Le CEJA se montre disposé à partager son expérience avec le CNDHL
Le Centre d’Etudes Juridiques Africaines a aussi tenu la même promesse d’accompagnement à l’endroit de la Commission Nationales des Droits de l’Homme et des Libertés Fondamentales (CNDHL). Sur invitation de cette dernière, le Dr Ghislain Patrick Lessène, directeur exécutif de CEJA n’a pas caché son envie et sa motivation de partager son expérience et ses contacts avec les commissaires afin de les aider à renforcer leurs compétences dans le cadre de leur mission. L’objet principal de cette rencontre était axé sur le TdR préparé par le président de cette institution et sur le rapport d’un expert sur l’indépendance de la commission conformément aux Principes de Paris. Toutes ces activités ont un seul objectif : « rendre meilleure la visibilité et l’effectivité du droit en Centrafrique pour un changement profond et efficace des mentalités et conditions de vie sur notre continent. »
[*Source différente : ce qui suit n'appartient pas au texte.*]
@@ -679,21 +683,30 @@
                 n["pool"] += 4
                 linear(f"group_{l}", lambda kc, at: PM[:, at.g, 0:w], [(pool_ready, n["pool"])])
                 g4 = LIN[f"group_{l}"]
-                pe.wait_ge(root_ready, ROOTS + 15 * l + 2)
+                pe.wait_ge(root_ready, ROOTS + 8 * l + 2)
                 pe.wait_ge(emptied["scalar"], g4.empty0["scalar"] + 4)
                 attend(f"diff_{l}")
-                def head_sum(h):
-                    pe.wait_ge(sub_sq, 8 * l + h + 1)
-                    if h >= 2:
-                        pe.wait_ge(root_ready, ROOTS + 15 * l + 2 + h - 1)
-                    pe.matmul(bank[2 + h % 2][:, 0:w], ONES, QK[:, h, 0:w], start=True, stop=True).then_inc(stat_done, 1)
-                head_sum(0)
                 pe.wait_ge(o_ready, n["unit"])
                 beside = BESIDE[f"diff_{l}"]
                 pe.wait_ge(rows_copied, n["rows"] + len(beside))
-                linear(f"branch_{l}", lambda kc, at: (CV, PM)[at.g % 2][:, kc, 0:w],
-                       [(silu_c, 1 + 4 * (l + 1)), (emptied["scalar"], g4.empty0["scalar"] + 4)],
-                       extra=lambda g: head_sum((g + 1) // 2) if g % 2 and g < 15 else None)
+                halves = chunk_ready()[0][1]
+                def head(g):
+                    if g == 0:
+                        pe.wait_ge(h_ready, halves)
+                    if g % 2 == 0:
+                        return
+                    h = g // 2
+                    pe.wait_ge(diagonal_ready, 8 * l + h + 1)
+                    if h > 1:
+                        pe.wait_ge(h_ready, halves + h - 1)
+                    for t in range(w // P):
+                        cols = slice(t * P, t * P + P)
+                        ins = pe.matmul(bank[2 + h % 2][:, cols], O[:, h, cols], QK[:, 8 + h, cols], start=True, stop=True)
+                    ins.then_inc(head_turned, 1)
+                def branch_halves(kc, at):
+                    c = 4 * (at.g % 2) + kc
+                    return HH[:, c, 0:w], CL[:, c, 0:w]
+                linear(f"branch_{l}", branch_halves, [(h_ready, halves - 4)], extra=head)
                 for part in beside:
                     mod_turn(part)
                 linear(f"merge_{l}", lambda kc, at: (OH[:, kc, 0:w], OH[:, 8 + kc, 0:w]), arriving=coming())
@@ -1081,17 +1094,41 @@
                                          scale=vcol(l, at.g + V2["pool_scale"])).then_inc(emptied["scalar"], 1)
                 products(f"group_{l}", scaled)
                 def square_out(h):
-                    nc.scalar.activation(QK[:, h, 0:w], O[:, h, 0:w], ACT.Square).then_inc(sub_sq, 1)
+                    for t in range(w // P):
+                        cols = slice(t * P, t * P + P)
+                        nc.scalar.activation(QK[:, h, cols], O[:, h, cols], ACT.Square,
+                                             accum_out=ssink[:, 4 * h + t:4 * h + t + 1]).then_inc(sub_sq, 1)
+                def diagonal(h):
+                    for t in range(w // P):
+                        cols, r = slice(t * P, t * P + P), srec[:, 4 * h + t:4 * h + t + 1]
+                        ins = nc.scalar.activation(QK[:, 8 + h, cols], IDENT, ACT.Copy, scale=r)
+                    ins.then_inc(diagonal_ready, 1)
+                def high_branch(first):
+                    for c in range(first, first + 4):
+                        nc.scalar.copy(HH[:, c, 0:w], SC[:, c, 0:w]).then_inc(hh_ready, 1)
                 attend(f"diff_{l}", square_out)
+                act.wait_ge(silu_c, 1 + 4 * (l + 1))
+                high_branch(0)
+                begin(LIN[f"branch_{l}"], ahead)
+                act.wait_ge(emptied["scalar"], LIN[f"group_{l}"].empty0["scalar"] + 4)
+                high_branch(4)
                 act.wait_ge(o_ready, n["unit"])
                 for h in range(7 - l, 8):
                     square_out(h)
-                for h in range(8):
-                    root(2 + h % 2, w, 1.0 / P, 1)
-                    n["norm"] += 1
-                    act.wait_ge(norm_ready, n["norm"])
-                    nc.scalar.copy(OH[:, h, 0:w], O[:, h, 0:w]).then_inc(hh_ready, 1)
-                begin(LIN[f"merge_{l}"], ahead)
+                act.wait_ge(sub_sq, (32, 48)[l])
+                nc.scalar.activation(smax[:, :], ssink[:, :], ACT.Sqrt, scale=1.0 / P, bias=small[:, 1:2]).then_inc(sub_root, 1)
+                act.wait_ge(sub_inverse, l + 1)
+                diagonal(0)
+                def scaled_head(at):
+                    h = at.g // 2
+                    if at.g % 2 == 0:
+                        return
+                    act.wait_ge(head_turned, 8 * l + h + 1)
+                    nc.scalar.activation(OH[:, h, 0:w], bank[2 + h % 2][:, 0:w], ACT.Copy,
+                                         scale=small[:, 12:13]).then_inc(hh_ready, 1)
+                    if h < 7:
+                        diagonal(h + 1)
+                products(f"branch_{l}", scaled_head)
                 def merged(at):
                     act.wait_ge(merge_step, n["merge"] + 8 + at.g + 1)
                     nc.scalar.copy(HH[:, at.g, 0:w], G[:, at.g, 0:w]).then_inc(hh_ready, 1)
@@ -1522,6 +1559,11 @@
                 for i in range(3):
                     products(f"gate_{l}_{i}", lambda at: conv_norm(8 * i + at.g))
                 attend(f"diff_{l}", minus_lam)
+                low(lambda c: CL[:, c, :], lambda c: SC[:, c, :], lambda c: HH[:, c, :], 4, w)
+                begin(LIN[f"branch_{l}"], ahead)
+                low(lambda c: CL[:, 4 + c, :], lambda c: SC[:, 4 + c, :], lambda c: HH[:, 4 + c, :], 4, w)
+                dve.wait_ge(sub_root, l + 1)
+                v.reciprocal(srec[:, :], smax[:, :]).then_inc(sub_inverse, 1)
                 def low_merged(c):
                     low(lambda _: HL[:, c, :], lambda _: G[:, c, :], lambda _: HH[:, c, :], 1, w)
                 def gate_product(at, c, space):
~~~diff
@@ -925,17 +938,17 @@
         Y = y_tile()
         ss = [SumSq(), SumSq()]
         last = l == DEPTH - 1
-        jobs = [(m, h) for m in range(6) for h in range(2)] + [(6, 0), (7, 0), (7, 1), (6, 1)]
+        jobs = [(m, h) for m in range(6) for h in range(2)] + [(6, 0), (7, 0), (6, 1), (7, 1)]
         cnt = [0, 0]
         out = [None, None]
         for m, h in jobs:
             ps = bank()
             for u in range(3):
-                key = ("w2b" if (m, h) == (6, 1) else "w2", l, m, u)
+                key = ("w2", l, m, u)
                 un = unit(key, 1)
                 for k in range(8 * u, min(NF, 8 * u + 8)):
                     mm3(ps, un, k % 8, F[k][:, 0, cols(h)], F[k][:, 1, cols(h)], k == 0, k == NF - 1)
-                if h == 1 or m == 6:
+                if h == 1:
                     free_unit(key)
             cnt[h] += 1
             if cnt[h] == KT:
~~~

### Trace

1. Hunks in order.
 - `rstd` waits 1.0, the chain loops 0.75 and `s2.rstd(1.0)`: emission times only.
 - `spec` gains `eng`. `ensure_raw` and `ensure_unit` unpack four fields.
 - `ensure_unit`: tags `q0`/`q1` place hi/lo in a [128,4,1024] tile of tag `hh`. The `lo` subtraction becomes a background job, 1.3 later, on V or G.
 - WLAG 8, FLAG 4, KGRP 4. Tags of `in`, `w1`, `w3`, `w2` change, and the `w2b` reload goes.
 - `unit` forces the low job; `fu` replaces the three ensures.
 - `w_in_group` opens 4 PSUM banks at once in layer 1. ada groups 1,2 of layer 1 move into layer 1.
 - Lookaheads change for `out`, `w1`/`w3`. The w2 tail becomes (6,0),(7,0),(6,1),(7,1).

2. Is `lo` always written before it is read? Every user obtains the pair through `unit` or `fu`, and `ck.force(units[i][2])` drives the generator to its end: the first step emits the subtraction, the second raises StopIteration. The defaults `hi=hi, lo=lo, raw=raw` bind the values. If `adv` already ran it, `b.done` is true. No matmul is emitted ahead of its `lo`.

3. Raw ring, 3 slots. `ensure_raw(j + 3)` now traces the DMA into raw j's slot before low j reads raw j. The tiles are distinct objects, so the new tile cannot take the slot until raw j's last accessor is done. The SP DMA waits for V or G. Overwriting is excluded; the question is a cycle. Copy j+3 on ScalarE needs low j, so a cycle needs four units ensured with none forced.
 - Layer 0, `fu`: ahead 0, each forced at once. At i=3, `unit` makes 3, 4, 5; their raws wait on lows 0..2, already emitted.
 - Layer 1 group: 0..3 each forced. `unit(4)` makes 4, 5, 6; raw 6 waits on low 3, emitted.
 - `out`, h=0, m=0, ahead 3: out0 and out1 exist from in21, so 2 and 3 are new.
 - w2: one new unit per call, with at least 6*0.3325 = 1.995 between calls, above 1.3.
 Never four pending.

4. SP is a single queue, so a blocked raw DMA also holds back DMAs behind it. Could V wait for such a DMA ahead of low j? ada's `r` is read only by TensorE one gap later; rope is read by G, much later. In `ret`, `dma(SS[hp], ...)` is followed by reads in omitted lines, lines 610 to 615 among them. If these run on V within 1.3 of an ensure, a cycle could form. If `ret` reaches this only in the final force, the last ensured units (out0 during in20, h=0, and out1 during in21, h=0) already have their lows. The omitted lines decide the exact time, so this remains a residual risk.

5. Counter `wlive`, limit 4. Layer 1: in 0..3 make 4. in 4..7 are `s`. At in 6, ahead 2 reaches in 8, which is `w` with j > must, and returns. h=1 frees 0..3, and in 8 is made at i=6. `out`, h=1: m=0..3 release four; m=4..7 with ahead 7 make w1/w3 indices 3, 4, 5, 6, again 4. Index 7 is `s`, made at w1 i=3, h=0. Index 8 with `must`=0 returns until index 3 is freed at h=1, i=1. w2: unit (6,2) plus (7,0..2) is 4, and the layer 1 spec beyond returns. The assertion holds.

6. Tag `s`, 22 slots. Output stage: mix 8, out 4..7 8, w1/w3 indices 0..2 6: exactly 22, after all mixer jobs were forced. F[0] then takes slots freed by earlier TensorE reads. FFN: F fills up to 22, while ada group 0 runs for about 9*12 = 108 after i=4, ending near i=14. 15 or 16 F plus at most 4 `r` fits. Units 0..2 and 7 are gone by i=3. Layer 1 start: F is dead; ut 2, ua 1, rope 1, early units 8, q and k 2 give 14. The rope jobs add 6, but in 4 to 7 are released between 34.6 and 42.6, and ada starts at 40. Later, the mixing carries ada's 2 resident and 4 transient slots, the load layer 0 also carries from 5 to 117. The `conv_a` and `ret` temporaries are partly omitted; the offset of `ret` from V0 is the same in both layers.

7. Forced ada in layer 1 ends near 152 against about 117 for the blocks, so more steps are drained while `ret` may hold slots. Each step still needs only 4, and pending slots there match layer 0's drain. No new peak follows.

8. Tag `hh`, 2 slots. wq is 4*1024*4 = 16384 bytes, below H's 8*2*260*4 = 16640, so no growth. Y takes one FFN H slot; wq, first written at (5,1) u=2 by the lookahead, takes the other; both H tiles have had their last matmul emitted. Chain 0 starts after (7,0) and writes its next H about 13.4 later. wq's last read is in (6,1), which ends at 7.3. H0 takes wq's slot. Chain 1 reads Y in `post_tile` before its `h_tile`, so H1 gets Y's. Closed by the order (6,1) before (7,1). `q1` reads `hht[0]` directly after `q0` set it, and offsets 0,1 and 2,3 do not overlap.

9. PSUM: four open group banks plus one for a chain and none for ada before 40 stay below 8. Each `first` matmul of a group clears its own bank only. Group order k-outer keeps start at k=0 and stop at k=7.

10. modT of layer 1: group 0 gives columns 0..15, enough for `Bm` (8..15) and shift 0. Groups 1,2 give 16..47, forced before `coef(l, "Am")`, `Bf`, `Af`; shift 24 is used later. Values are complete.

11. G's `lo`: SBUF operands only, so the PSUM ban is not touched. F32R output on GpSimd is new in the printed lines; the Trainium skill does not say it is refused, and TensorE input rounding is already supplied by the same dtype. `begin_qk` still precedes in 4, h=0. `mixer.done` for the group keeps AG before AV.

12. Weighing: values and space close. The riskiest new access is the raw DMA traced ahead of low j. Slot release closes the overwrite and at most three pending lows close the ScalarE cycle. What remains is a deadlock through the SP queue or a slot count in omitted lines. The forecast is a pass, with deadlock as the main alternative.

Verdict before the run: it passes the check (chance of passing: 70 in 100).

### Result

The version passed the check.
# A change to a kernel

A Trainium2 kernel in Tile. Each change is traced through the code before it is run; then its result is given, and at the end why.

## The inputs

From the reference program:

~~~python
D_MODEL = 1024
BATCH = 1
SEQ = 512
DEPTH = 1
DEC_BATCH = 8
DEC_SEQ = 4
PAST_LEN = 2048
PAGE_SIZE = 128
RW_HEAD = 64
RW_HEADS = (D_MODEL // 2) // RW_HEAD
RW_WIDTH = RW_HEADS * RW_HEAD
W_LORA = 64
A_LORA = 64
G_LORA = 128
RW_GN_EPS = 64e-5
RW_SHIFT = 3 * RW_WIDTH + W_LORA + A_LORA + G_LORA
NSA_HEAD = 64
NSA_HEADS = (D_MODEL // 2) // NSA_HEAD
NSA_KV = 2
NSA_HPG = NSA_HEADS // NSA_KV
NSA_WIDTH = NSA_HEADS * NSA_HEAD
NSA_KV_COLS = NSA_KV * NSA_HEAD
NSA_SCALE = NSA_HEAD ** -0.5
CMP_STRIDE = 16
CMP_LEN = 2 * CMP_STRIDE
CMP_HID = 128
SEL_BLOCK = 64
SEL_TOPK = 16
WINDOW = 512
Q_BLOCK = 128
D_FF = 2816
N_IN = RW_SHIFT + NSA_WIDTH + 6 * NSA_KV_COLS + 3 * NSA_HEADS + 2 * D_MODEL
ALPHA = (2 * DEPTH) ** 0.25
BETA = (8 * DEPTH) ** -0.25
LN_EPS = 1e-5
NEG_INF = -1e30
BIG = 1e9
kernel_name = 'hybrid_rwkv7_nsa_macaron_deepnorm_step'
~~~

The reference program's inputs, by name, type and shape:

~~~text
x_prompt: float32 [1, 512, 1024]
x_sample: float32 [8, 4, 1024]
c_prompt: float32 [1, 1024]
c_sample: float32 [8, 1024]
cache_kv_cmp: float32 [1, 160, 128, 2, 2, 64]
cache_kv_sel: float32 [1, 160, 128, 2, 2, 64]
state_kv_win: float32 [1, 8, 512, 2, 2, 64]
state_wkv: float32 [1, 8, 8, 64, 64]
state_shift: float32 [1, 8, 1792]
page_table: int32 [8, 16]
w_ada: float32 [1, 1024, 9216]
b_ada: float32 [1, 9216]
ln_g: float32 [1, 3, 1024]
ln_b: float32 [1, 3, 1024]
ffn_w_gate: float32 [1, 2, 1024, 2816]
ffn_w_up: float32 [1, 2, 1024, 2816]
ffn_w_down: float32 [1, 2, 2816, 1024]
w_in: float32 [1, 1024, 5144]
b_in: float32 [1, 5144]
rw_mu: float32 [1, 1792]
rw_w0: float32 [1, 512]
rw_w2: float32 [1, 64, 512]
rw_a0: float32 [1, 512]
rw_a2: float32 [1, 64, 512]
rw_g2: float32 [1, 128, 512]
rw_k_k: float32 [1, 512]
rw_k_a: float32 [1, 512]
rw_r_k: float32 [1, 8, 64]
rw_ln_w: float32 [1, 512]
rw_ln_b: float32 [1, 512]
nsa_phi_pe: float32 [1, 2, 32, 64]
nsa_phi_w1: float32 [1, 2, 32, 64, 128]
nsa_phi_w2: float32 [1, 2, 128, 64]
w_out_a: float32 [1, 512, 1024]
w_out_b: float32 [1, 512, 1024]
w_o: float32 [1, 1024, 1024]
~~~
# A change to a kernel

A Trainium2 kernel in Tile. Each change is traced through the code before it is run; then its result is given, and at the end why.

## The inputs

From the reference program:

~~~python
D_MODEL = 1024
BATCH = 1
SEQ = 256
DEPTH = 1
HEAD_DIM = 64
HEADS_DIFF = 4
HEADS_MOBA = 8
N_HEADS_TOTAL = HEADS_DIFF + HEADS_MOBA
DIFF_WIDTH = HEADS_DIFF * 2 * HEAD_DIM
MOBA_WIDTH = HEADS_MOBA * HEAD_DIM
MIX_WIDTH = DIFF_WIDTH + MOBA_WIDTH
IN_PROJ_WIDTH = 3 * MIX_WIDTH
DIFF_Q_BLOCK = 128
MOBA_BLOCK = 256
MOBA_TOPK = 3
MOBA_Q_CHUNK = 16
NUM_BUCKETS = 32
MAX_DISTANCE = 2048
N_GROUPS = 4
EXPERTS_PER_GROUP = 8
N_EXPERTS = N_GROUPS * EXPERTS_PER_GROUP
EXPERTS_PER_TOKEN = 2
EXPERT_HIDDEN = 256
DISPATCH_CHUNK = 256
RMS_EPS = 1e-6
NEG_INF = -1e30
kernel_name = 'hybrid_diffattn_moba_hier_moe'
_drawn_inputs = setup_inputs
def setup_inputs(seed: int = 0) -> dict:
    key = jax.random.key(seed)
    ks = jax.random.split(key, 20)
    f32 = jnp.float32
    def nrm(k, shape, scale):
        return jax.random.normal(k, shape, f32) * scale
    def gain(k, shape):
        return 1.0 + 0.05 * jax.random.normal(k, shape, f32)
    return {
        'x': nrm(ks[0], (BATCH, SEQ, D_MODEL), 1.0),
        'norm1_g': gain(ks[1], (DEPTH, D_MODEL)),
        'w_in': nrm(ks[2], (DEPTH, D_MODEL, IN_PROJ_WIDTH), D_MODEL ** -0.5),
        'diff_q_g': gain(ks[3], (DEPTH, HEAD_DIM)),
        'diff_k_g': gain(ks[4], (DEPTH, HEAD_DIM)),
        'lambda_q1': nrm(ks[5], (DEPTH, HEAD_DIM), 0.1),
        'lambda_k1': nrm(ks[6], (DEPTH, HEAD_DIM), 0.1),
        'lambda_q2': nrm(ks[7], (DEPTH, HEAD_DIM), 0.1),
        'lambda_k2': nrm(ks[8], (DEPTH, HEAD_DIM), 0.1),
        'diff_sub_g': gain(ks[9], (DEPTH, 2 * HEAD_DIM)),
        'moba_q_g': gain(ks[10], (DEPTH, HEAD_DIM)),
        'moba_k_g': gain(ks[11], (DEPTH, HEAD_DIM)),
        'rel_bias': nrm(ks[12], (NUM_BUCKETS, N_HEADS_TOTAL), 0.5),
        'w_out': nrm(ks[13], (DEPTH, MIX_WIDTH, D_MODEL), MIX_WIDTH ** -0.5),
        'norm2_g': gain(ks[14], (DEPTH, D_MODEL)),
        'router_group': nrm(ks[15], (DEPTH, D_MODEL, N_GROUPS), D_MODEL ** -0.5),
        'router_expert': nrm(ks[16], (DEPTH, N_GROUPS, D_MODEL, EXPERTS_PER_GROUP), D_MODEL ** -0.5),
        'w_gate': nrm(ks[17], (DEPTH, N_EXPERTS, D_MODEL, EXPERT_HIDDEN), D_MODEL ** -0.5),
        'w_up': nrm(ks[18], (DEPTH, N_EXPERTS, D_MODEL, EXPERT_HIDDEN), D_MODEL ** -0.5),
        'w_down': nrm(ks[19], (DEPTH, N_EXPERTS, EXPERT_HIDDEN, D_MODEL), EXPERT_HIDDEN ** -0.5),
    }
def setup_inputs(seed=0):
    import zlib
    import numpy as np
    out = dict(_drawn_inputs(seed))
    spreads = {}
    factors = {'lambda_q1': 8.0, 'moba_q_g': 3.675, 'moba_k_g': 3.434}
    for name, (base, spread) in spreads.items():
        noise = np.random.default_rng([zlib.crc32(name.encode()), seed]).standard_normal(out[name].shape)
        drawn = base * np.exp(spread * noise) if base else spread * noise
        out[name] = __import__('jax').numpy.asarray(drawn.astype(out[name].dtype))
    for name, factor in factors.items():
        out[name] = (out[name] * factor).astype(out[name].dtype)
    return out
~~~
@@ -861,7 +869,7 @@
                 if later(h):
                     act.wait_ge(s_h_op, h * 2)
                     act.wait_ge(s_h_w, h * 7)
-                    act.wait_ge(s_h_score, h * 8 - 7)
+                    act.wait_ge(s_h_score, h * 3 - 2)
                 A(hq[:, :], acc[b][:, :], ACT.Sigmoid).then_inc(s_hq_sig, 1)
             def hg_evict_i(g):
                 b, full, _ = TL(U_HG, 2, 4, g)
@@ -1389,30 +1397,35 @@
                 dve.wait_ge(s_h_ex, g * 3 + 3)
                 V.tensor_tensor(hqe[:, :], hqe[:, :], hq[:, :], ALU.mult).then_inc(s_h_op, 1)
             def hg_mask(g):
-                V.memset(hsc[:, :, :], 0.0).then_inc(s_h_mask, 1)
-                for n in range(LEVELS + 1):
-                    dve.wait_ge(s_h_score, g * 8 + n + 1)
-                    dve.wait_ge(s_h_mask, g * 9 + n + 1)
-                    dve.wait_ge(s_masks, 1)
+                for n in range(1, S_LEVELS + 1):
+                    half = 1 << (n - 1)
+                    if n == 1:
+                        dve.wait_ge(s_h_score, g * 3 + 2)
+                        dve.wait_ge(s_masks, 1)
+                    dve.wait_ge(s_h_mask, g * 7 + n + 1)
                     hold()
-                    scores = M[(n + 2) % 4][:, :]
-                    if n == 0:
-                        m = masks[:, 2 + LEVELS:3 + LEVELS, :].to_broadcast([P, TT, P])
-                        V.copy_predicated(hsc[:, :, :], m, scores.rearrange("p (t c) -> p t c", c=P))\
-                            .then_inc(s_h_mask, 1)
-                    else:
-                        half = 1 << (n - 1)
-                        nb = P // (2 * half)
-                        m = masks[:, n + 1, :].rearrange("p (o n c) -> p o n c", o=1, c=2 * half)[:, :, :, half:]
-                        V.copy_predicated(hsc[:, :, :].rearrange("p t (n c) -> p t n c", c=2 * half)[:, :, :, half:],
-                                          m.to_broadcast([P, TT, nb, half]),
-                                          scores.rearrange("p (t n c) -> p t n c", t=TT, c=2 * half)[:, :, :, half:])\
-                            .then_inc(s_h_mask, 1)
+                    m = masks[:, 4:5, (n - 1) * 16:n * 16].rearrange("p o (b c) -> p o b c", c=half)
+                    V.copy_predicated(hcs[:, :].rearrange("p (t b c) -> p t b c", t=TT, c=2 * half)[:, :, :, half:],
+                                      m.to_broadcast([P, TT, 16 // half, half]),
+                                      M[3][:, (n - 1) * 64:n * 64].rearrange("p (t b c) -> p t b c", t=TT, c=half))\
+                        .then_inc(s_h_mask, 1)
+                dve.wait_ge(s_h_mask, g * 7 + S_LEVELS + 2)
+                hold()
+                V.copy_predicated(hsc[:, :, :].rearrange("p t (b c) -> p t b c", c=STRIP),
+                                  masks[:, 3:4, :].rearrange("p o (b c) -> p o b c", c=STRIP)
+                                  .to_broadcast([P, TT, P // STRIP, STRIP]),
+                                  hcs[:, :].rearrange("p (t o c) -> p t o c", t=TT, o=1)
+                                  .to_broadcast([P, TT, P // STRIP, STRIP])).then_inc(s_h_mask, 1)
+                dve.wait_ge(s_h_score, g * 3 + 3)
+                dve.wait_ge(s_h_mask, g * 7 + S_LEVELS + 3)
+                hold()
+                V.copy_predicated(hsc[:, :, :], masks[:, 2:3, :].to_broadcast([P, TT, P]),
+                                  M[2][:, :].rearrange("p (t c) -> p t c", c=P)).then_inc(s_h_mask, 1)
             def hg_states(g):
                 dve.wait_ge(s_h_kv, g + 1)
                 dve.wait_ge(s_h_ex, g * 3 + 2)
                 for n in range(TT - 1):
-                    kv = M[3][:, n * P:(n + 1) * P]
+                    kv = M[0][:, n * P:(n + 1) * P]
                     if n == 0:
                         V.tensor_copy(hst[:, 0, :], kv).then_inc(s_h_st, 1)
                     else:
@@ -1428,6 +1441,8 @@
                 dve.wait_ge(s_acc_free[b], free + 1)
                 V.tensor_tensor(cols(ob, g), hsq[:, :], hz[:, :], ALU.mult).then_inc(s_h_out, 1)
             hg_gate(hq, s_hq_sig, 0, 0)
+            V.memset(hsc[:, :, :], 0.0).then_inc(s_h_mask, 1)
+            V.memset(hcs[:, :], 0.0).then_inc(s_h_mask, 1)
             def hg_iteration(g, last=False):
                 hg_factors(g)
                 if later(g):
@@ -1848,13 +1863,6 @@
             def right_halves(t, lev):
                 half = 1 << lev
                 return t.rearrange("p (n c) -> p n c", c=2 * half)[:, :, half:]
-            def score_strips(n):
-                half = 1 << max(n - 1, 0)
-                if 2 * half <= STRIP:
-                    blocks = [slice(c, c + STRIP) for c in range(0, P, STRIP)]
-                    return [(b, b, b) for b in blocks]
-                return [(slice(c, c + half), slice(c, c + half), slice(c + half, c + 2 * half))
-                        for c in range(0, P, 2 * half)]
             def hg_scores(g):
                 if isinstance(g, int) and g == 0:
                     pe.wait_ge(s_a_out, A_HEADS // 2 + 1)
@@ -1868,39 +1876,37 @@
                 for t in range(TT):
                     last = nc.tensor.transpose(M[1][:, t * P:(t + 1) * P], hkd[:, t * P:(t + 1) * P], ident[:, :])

1er lauréat du concours de droit organisé à Bangui par CEJA, Dieu-Merci Ali Sekemo a eu le privilège d’assister à la 53ème session du conseil des droits de l’homme à Genève
Le Centre d’Etudes Juridiques Africaines a le mérite de démystifier les notions de droit en milieu jeune en organisant depuis 2022 le concours sur le droit de l’homme. La troisième édition se prépare activement au sein de différents lycées (publics et privés) de la capitale ; la thématique de ce concours (un procès fictif) de cette année porte sur les élections, une thématique tout indiquée puisque l’année 2025 est une année des élections en Centrafrique: municipales, présidentielle. S’il y a quelqu’un de mieux placé pour parler en bien des retombées cette activité initiée par CEJA, c’est bien Dieu-Merci Ali Sekemo , le tout premier lauréat de ce concours, très apprécié dans le milieu scolaire. Ce jeune est aujourd’hui à la tête de la présidence de l’association des élèves en Centrafrique (USCA); et grâce au Centre d’Etudes Juridiques Africaines, il a assisté à la 53ème session du Conseil des droits de l’homme à Genève où il a eu le privilège d’être parmi les invités d’honneur.
L’édition prochaine de ce concours sur le droit de l’homme est prévue en principe en février 2025, elle se prépare déjà activement avec l’appui des proviseurs des lycées, impliqués dans l’organisation. Comme la seconde, elle va se dérouler dans la salle de l’audience de la Cour pénale spéciale (CPS) et surtout dans les mêmes conditions d’un vrai procès. Les élèves du lycée Providence Saint Charles détiennent le trophée du vainqueur de l’édition précédente.